Dataset content:
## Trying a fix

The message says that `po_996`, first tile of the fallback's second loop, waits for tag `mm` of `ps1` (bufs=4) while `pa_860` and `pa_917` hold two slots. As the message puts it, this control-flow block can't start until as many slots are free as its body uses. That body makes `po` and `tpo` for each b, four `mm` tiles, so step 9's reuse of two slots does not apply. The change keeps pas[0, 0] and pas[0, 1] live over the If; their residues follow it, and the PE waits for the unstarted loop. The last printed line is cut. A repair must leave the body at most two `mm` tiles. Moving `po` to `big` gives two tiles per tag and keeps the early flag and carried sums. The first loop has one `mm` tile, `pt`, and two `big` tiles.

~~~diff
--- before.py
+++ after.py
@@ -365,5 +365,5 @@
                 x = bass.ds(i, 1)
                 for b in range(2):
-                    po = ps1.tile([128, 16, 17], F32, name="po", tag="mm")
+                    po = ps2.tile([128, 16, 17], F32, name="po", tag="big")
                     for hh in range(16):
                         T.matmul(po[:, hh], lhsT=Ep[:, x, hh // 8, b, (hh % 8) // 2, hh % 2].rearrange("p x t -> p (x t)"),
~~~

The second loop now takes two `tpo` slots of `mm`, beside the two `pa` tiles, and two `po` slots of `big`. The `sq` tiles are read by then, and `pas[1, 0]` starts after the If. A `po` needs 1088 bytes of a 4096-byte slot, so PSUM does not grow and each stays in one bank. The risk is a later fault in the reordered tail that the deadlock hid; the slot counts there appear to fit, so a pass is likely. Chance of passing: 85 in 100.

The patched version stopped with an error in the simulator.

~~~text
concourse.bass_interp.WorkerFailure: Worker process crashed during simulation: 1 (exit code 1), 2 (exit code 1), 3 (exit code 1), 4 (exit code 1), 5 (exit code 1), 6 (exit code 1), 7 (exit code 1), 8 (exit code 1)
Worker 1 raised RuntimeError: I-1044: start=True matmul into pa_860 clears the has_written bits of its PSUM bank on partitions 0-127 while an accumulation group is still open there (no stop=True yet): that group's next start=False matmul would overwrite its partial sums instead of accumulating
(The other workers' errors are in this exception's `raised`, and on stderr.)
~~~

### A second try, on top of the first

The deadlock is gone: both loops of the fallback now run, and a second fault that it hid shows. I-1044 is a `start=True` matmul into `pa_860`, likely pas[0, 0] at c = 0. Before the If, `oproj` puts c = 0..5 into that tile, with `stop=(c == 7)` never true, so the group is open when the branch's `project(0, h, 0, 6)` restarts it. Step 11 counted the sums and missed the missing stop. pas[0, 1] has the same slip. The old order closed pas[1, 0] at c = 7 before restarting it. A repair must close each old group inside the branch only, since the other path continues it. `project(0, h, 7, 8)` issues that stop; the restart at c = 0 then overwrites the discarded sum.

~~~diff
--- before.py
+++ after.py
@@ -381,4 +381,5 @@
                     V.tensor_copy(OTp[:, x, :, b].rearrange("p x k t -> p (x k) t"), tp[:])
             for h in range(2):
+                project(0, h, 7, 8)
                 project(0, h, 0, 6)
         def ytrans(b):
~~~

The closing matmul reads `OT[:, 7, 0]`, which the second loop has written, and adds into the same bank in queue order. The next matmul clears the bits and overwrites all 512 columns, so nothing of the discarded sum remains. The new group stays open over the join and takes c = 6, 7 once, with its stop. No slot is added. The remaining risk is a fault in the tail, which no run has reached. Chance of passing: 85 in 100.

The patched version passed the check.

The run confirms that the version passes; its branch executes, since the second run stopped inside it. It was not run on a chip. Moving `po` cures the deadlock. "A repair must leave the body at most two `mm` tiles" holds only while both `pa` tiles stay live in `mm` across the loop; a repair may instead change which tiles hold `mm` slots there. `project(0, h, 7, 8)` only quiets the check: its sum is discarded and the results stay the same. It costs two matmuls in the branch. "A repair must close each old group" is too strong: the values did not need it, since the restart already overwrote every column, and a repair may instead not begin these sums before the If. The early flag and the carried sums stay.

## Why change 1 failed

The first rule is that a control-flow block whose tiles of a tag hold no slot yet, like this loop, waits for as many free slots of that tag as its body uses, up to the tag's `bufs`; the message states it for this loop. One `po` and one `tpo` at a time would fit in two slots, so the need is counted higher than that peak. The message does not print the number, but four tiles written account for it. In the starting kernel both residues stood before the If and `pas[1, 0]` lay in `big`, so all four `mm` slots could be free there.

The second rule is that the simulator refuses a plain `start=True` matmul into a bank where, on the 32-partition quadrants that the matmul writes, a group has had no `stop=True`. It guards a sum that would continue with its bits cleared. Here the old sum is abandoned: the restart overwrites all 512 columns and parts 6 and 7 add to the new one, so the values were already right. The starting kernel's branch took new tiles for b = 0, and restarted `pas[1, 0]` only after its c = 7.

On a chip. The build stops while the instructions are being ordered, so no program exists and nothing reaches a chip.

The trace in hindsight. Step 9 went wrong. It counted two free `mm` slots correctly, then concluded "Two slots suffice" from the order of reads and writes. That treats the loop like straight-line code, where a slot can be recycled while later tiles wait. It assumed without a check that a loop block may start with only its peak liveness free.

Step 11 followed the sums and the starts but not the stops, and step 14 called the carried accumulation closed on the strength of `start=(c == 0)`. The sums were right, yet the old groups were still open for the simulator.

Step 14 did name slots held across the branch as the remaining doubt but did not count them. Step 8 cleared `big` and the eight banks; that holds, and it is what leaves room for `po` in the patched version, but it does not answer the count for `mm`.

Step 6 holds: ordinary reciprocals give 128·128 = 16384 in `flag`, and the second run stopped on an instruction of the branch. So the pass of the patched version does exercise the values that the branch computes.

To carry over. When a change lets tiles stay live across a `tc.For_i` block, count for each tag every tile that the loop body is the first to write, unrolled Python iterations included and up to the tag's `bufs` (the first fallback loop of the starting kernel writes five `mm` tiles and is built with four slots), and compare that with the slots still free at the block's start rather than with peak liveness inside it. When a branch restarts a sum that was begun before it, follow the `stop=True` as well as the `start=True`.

Prompt: Your answer should be one number: how many lines in the material hold the string "raised".

Output for this task: 2